PORTLAND (AP) – The owner and two employees of the Cape-Able Bike Shop in Kennebunkport say their new cycling buddy is in great shape and is awfully fast for someone twice their age.

“He was charging through mud puddles, going up hills and over rocks,” shop owner Brandon Gillard said of President Bush after they rode for more than an hour Saturday morning along the trails of the Massabesic Experimental Forest in Alfred and Lyman.

“He was actually surprisingly fast,” Billy Vandervalk, the shop’s service manager, told the Portland Press Herald. “The president can really get it done. He was moving along at a pretty good clip.”

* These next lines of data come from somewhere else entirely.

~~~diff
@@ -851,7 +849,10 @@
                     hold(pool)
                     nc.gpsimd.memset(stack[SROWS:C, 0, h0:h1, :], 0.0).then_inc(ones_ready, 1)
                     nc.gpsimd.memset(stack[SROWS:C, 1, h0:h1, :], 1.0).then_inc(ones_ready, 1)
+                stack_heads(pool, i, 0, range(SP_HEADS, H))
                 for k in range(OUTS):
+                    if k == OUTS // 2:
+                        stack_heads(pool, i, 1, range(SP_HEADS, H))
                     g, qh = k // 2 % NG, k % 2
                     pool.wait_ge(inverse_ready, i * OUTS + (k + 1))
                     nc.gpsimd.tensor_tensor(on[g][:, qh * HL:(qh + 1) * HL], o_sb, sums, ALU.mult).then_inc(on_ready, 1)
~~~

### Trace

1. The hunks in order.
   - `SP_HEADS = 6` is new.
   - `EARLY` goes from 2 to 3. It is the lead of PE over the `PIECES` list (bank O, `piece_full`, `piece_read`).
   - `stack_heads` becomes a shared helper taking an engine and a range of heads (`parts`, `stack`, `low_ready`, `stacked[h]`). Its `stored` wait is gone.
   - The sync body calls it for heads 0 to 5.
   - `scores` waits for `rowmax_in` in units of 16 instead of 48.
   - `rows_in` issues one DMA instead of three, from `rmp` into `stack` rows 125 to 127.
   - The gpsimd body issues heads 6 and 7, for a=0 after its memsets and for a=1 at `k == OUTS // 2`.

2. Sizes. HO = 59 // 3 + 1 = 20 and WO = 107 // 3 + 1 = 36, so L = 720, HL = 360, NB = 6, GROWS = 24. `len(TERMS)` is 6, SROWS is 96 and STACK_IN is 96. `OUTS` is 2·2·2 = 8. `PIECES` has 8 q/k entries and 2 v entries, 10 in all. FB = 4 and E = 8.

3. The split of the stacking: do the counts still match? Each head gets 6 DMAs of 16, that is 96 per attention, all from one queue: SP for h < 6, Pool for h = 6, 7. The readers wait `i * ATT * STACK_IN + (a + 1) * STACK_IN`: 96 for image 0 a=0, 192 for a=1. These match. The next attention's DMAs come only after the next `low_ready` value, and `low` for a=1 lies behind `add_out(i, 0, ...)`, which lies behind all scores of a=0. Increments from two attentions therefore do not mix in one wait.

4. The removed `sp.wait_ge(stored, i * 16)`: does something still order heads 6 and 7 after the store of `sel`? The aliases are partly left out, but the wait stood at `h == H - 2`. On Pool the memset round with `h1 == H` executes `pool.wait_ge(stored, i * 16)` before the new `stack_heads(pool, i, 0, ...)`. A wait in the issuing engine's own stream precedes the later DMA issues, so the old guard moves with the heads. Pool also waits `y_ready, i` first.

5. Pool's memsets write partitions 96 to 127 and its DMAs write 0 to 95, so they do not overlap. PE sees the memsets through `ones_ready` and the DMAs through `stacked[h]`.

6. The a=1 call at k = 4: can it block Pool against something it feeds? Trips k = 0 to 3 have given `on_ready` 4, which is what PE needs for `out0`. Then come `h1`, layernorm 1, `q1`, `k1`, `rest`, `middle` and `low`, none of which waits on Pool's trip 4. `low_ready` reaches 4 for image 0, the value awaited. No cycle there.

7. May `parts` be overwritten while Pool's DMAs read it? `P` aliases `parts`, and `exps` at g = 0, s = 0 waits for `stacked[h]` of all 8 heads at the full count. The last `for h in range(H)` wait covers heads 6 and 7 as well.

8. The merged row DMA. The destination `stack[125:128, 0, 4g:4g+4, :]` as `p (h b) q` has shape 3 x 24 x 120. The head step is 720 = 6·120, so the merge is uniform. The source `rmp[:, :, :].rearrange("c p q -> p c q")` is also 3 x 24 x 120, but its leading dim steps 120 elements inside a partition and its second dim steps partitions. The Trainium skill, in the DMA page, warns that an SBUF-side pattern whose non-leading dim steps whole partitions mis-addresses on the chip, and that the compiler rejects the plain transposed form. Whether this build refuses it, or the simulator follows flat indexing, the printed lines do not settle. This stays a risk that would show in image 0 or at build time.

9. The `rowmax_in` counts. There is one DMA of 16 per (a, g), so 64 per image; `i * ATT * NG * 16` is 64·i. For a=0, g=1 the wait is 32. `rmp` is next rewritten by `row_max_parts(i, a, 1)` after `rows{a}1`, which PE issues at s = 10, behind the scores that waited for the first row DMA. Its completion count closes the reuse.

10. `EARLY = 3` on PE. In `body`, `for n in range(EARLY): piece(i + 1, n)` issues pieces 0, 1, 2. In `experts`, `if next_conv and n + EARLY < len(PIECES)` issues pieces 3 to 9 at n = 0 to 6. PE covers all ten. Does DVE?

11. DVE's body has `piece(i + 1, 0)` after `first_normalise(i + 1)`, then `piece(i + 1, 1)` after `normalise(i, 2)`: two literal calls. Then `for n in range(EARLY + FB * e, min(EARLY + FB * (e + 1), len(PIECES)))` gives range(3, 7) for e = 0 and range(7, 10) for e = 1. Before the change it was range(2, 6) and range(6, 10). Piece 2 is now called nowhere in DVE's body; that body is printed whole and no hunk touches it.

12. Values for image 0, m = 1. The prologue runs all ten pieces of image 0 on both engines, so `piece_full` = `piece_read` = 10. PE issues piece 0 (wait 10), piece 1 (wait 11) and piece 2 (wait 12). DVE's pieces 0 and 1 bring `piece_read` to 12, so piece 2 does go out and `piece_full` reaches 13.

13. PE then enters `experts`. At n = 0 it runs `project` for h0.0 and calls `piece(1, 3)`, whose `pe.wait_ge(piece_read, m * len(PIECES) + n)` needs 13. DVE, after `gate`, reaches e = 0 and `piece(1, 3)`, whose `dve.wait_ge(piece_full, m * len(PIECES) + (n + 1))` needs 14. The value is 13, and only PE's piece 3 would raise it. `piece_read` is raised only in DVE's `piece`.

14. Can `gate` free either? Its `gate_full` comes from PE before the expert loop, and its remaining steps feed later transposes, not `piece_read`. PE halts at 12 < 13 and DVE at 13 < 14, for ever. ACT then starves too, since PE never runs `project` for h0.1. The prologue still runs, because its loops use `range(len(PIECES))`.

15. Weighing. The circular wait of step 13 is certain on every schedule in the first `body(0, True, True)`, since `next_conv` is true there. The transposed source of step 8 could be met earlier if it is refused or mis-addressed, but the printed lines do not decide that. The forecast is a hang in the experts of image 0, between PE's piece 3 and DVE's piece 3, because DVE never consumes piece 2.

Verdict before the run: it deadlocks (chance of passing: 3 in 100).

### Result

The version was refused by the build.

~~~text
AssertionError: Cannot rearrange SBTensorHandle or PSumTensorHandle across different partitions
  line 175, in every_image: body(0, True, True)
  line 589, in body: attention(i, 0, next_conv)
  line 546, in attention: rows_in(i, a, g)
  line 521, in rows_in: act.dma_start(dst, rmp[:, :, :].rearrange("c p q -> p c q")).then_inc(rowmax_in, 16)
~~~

Bush, who recently turned 60, rode Friday with Vandervalk and went out the next day with Vandervalk, Gillard and Pat Hackleman, the shop’s manager, who range in age from 28 to 30. They were trailed by motorized all-terrain vehicles carrying a Secret Service detail.

Bush, who was in Maine to visit his parents and attend a family wedding, is an avid mountain biker and has taken his customized Trek bike to California, Scotland and China, among other places.

Cape-Able has worked on bikes for the Bush family and the Secret Service. A week before the president’s trip, two agents came to the shop and asked Vandervalk about off-road trails that might be suitable for the president.

Vandervalk showed them some, including trails in the Massabesic Experimental Forest that would be wide enough for security vehicles. This led to an invitation to accompany the president, on condition that Vandervalk and his friends be discreet for the sake of security and that talk of politics would be off-limits.

“They said we could tell whoever we wanted after the fact, but we could tell no one before,” Gillard said.

On Saturday, the three took turns riding in the lead next to the president, chatting and joking with him.

“He was genuinely very sincere in asking us where we grew up and how the bike shop was doing. He definitely was not selfish in the conversations he had with us,” Hackleman said.

“He was just a regular guy,” Gillard said. “He didn’t have a big commanding presence.”

Hackleman said Bush got right back up on his bike after a fall.

“He took a little spill, but we were all falling. There was a place (that) was really muddy. We were all dirty at the end of the ride,” he said.

Bush left an invitation for his three biking companions to ride with him if they ever travel to Washington, D.C.